►
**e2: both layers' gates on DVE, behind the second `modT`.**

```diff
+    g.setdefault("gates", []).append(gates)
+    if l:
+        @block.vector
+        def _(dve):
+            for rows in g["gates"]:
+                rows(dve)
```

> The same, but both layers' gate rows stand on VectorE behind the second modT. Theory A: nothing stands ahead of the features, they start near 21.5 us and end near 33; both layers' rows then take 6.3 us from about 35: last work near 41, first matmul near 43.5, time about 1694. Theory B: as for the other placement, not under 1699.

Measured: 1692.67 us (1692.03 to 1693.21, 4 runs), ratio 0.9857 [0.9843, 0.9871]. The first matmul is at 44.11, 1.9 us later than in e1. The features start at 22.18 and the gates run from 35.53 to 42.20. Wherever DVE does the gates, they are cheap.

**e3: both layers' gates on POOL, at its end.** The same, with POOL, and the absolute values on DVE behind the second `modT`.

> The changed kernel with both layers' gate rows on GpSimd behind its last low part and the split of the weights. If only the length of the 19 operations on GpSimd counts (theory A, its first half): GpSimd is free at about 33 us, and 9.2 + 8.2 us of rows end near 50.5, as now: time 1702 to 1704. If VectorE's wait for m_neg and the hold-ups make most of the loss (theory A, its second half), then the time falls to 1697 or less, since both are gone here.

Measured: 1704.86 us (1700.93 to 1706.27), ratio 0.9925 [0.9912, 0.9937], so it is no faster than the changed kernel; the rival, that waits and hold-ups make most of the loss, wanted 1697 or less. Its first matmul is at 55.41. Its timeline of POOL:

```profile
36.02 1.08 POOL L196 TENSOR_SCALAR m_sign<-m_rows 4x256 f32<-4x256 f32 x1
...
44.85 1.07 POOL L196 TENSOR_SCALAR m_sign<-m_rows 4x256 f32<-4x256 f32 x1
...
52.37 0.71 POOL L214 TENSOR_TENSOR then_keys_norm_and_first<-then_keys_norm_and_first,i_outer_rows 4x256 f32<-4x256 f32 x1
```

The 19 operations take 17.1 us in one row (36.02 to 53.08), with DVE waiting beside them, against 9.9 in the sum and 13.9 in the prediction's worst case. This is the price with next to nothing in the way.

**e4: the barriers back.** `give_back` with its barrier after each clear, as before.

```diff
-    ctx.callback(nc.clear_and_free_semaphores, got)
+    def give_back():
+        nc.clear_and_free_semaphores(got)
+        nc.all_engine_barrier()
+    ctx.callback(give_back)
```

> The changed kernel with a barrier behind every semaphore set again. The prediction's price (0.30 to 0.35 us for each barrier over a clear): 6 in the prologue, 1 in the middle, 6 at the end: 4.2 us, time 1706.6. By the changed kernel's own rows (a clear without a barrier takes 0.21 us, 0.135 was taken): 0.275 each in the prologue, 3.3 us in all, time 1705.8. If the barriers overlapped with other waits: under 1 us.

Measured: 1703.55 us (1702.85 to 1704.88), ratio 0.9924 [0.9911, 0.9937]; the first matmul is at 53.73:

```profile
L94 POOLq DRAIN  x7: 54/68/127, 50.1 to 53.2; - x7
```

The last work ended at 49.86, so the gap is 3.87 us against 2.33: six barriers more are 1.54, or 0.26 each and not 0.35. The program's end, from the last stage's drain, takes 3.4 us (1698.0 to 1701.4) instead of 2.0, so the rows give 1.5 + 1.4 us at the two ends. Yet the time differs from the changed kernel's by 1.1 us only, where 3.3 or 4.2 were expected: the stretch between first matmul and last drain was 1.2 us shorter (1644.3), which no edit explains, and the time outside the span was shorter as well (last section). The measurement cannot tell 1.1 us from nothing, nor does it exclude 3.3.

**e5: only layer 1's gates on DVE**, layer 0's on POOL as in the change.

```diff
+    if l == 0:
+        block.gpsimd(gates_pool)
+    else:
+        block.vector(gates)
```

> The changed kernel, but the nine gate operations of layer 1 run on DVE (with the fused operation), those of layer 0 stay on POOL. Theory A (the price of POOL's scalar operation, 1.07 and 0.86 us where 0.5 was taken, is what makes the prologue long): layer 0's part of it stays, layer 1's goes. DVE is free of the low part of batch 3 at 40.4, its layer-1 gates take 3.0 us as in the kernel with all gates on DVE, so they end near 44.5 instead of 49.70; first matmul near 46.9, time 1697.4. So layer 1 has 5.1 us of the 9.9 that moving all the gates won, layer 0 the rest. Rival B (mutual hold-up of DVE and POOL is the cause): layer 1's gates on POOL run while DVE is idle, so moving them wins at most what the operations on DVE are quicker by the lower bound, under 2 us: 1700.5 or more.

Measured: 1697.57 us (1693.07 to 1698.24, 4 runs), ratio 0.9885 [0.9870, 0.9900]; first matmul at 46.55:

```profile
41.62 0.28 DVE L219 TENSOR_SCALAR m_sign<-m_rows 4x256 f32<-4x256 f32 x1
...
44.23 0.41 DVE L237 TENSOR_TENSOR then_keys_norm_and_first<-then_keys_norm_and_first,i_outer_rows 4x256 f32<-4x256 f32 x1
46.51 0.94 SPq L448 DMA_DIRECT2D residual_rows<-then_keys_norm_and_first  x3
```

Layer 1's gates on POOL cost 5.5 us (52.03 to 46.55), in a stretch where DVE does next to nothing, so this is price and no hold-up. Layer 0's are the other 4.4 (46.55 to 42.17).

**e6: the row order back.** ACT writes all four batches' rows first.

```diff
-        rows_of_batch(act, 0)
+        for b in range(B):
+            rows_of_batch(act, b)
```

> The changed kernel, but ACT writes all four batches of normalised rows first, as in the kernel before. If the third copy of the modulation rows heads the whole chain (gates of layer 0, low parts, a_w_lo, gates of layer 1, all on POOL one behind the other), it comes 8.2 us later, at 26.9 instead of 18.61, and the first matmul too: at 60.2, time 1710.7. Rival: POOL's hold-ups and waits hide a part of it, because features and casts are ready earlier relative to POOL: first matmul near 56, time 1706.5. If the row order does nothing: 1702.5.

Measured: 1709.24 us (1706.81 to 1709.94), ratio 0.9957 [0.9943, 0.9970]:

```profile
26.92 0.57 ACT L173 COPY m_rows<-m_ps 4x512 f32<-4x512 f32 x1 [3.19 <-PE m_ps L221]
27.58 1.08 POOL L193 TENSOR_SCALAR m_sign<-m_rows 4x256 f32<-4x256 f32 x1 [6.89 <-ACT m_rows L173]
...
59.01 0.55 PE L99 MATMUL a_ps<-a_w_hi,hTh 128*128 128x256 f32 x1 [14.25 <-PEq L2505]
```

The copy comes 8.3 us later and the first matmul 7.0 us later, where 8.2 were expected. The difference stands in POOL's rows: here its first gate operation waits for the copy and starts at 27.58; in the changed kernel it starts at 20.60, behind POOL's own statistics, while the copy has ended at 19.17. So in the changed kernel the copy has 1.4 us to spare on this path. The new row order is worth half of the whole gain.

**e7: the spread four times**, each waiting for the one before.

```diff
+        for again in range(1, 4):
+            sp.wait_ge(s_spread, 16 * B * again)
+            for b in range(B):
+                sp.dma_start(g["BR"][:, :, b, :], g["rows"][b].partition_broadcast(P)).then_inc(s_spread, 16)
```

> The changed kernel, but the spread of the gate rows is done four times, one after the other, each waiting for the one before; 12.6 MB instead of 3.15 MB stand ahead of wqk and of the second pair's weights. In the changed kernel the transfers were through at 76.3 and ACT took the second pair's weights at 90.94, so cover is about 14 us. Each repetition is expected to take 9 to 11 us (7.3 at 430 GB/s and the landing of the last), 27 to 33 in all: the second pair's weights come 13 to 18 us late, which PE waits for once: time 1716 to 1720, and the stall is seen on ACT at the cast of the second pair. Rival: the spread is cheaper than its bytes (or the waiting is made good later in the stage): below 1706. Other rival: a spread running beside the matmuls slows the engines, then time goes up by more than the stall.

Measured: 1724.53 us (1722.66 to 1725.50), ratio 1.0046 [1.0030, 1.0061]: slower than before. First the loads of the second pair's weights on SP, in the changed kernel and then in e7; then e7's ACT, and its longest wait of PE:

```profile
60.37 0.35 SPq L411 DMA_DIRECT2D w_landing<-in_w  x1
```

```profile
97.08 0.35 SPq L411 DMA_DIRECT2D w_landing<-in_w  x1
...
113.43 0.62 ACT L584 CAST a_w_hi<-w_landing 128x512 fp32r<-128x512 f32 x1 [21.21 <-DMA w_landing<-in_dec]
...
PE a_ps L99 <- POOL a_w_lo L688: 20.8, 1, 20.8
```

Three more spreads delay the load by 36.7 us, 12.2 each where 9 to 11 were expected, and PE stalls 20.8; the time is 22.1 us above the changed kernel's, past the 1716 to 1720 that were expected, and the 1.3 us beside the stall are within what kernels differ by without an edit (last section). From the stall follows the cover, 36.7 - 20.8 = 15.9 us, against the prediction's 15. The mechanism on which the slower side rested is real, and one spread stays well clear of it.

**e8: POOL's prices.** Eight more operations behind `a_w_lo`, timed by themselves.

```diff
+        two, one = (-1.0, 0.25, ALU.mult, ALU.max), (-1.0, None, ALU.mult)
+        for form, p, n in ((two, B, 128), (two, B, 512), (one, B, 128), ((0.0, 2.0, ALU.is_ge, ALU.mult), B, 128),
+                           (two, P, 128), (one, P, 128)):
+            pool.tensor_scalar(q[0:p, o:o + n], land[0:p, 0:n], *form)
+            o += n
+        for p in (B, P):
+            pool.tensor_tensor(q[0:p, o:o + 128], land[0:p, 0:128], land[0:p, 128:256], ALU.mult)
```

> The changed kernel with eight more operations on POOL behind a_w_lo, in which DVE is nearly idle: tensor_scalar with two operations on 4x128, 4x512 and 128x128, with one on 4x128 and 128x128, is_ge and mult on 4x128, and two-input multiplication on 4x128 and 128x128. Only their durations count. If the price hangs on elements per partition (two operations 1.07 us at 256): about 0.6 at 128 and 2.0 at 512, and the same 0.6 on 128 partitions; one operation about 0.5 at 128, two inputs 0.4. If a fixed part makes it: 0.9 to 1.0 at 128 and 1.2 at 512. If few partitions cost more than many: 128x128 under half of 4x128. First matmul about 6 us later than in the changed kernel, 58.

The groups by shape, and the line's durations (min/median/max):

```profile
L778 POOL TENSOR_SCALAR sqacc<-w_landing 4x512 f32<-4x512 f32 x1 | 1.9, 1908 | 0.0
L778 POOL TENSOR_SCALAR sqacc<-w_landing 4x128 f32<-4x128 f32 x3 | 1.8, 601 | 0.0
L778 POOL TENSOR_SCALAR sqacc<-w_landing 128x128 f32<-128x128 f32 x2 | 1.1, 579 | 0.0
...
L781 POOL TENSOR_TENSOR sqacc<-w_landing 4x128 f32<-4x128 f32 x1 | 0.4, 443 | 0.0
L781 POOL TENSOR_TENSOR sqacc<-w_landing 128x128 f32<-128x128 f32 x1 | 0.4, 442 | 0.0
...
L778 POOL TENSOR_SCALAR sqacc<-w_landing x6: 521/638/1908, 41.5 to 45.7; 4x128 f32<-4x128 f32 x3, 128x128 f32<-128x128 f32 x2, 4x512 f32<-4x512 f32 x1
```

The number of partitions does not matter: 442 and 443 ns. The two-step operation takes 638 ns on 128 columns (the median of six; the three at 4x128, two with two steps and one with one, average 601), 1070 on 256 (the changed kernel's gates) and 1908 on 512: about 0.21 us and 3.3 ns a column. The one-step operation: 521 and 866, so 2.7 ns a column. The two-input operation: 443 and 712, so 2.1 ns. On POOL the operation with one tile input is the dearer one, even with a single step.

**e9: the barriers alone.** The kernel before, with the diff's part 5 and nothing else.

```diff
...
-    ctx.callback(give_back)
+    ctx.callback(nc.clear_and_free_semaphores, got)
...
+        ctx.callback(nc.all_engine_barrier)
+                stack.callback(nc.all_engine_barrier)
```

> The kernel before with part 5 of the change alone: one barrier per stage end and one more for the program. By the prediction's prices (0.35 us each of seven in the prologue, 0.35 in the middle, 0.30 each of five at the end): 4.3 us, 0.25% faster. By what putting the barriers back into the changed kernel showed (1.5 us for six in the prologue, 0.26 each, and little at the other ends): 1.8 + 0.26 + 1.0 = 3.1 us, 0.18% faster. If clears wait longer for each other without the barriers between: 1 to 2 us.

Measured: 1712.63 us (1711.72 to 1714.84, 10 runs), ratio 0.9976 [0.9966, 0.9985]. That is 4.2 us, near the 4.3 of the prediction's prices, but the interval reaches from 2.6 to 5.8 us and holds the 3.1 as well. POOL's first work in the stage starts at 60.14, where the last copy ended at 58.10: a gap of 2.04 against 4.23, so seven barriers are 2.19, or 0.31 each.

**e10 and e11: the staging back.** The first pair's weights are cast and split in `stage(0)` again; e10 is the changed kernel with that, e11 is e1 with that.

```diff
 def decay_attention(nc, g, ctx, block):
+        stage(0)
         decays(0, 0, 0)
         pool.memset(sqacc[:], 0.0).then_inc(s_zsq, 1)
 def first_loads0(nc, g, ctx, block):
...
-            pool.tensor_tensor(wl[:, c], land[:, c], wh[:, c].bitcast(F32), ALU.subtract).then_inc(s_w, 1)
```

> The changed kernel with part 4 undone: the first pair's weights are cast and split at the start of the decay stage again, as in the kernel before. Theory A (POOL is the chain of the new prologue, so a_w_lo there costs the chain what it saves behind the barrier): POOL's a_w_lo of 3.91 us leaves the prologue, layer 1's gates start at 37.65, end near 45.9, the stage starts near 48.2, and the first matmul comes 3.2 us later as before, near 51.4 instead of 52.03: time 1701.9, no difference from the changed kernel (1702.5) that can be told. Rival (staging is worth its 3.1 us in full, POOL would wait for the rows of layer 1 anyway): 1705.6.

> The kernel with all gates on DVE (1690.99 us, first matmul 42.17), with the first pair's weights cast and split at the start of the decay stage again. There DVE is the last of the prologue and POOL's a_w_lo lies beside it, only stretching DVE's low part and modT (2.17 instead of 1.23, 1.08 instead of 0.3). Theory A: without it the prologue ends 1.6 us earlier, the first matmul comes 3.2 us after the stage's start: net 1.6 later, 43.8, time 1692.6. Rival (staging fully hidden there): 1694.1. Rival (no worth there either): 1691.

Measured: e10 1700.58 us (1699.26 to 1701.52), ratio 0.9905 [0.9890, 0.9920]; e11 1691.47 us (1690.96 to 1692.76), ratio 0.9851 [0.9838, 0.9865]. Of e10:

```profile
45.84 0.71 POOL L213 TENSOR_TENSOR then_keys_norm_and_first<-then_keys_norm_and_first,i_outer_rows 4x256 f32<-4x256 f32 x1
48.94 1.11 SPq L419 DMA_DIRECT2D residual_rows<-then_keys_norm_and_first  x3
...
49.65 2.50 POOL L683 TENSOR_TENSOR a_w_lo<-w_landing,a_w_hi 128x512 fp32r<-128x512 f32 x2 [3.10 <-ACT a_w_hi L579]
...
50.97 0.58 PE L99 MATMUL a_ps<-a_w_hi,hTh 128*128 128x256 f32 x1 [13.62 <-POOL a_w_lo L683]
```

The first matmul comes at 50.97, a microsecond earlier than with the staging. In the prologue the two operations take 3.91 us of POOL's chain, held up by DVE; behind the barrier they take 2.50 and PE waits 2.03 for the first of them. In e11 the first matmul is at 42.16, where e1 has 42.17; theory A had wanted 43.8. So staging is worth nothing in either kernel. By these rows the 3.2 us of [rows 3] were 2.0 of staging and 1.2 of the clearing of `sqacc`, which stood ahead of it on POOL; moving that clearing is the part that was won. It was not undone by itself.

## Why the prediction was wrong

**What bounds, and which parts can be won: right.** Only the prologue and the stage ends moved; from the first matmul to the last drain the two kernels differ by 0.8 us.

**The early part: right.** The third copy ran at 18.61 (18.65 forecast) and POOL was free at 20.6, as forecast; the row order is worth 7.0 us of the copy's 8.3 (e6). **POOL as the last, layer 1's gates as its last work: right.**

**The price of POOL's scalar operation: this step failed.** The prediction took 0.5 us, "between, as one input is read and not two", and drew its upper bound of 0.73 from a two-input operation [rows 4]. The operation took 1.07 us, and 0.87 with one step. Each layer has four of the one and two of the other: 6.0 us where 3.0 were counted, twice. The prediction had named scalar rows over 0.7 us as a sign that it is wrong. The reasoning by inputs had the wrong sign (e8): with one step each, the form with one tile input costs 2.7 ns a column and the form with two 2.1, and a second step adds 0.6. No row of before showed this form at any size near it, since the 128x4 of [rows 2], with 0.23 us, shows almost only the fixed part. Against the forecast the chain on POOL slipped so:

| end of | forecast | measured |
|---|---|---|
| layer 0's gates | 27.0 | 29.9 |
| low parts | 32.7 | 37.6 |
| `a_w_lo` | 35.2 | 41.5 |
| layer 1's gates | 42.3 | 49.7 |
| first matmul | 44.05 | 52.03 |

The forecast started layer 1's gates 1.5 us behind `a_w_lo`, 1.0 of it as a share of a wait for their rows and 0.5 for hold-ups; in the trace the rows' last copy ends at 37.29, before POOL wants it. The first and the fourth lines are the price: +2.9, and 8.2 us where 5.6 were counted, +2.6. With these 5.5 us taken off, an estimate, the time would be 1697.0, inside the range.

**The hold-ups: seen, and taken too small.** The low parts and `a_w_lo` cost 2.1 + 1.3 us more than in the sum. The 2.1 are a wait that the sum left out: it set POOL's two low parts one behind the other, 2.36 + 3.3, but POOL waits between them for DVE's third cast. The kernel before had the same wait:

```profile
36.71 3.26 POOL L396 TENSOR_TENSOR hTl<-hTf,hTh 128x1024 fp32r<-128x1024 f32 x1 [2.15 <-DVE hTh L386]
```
◄
►
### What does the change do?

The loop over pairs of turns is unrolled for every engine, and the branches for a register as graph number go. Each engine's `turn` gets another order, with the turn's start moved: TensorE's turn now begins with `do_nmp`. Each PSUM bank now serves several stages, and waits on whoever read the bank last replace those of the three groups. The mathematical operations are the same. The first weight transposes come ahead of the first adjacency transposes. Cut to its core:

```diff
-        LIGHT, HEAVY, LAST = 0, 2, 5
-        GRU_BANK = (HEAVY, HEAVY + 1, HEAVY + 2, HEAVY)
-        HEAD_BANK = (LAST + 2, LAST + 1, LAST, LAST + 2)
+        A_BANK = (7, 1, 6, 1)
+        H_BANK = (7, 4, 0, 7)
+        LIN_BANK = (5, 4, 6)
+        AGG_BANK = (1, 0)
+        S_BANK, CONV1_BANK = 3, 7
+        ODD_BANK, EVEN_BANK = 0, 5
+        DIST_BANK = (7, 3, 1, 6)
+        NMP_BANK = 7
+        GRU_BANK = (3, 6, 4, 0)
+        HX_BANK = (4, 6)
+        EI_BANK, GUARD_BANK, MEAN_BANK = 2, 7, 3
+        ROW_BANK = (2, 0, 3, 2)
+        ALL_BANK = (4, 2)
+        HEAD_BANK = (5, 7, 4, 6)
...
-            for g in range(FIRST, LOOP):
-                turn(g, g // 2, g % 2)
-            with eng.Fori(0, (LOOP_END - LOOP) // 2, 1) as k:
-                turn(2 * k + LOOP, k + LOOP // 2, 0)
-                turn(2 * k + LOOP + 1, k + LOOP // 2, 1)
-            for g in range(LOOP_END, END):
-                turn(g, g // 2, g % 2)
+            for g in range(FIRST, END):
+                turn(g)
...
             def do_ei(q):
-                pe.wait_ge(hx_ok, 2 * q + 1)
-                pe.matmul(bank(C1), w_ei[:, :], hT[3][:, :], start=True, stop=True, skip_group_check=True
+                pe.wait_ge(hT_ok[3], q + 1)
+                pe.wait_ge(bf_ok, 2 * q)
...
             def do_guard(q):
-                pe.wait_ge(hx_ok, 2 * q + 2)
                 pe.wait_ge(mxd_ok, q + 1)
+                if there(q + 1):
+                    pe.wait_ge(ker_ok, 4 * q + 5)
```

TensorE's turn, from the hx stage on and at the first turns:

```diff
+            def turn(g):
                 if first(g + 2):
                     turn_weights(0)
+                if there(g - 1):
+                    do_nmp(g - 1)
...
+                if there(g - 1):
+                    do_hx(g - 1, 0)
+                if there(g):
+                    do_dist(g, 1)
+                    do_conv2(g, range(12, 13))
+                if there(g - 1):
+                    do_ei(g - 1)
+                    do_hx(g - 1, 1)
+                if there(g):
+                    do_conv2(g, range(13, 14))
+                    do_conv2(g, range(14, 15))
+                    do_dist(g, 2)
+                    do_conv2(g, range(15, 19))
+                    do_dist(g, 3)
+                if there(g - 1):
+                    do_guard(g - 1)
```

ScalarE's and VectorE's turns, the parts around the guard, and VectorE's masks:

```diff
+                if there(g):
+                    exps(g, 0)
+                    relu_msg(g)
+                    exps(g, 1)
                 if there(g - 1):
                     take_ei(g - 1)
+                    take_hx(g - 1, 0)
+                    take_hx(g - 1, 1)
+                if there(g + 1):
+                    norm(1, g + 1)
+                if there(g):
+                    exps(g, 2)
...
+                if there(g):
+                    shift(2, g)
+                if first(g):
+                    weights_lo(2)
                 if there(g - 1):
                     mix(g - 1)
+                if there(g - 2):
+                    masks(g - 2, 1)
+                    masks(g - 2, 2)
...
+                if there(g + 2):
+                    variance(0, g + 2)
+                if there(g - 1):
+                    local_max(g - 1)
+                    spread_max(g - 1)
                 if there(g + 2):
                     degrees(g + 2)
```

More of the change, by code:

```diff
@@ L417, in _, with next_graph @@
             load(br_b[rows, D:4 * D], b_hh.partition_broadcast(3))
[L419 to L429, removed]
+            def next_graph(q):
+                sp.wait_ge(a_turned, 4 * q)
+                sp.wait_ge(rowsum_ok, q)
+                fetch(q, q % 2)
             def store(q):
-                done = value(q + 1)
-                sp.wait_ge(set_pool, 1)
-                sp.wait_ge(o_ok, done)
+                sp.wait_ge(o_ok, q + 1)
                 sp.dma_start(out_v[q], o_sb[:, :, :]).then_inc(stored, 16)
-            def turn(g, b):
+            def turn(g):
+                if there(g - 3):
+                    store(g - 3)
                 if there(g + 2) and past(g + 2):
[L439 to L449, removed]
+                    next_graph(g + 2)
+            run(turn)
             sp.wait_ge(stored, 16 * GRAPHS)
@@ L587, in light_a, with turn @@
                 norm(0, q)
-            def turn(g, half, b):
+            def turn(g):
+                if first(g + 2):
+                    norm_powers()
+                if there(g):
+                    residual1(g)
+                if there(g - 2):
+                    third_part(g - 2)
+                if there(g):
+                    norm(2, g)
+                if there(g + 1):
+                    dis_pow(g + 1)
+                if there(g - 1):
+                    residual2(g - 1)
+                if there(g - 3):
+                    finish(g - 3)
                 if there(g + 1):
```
◄
● Requirement: Copy out the range of lines above starting at the line with "on DVE, behind" and ending at the line with "on POOL, at", exactly and including both.

● Expected answer:
**e2: both layers' gates on DVE, behind the second `modT`.**

```diff
+    g.setdefault("gates", []).append(gates)
+    if l:
+        @block.vector
+        def _(dve):
+            for rows in g["gates"]:
+                rows(dve)
```

> The same, but both layers' gate rows stand on VectorE behind the second modT. Theory A: nothing stands ahead of the features, they start near 21.5 us and end near 33; both layers' rows then take 6.3 us from about 35: last work near 41, first matmul near 43.5, time about 1694. Theory B: as for the other placement, not under 1699.

Measured: 1692.67 us (1692.03 to 1693.21, 4 runs), ratio 0.9857 [0.9843, 0.9871]. The first matmul is at 44.11, 1.9 us later than in e1. The features start at 22.18 and the gates run from 35.53 to 42.20. Wherever DVE does the gates, they are cheap.

**e3: both layers' gates on POOL, at its end.** The same, with POOL, and the absolute values on DVE behind the second `modT`.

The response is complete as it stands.